> _Instructions to follow_: On the basis of the records below, report how many lines contain the word "stop". Nothing else should be given.

[Records excerpted from a collection]
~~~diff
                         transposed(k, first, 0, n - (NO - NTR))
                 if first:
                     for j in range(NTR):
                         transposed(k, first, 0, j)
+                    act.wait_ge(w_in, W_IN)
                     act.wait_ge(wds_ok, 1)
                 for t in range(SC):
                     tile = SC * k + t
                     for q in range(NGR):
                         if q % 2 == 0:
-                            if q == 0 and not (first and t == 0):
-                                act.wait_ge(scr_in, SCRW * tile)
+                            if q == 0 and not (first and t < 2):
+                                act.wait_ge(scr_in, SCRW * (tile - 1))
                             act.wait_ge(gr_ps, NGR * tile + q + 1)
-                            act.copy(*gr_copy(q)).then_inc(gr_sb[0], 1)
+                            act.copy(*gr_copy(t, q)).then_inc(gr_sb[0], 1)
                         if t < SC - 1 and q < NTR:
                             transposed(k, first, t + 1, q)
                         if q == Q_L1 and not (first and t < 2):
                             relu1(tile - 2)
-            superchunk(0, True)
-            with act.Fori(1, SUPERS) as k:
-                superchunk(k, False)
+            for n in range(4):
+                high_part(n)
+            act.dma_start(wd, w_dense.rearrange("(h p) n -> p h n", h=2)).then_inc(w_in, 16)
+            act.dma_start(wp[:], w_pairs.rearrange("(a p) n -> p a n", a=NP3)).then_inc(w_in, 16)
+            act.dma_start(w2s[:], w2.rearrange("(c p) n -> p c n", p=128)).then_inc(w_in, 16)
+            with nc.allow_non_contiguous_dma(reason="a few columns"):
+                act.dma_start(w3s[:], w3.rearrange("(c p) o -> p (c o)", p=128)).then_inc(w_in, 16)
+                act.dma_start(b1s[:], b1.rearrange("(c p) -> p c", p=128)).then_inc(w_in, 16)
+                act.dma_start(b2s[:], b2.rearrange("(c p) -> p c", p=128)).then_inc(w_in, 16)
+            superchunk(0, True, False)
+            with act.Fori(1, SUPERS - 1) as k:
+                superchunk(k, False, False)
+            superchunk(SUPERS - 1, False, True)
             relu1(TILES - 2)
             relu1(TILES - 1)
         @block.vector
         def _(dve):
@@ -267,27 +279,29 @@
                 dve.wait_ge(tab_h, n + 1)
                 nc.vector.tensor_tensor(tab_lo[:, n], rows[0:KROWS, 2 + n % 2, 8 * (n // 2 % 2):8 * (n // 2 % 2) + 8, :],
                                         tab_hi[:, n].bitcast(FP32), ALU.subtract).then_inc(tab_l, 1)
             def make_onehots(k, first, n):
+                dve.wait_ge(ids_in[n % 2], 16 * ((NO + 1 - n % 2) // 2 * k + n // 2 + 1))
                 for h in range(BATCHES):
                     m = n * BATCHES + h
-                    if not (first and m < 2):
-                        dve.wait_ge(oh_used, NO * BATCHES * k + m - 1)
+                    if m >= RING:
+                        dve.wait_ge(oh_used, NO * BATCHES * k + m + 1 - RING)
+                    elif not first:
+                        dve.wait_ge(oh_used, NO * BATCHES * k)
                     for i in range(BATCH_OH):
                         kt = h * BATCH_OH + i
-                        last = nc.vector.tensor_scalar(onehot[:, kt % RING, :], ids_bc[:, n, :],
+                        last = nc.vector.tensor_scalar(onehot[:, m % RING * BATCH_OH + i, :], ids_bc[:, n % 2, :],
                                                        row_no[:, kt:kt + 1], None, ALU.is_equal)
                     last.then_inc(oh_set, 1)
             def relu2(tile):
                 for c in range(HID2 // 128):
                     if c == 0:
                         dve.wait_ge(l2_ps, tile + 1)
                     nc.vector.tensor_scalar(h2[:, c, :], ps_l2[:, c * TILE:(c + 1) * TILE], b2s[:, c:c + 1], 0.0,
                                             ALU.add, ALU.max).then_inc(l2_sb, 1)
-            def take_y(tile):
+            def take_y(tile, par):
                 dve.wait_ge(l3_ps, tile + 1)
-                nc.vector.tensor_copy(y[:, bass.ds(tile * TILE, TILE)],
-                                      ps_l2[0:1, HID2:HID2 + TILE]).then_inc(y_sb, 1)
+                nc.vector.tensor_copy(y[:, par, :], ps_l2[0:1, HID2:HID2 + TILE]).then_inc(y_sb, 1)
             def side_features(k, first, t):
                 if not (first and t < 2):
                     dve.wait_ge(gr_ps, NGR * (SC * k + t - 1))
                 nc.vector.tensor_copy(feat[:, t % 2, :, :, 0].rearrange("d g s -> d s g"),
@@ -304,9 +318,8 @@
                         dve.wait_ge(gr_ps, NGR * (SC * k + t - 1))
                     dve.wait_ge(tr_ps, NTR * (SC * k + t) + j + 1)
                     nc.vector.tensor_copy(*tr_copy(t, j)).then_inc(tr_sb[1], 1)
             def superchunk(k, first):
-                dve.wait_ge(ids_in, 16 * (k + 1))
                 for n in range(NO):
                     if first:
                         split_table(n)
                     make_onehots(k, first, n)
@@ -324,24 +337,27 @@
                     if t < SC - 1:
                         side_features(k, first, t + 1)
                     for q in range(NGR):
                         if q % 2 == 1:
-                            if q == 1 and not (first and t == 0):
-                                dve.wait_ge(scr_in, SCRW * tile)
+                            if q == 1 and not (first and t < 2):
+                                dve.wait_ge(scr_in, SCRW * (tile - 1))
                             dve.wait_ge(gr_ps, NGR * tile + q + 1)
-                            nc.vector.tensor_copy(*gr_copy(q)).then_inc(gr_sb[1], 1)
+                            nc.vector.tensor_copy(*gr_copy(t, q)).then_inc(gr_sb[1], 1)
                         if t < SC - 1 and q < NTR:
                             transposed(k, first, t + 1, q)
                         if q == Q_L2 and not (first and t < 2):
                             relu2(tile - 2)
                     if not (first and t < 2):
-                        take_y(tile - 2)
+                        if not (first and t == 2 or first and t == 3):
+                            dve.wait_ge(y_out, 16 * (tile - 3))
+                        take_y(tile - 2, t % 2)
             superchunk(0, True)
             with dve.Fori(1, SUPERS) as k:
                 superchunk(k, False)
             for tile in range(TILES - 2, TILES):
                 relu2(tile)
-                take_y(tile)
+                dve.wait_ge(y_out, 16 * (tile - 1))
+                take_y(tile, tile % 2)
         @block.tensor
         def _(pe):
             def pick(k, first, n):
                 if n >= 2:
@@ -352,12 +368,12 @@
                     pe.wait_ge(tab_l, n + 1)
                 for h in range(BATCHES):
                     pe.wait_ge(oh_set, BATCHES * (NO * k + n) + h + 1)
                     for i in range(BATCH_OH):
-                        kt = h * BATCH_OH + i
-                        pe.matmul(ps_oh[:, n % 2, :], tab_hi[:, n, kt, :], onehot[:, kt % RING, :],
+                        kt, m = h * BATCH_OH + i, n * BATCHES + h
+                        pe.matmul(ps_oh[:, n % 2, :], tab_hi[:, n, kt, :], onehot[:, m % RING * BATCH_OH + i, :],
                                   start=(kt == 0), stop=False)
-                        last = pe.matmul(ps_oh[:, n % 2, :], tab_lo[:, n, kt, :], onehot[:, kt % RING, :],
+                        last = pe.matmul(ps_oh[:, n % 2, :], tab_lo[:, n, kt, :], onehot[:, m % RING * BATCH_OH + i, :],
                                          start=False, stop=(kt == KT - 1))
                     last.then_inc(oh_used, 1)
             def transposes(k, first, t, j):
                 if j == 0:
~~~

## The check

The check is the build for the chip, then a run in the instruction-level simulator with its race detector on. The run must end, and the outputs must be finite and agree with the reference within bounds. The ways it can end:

> _Result_: 2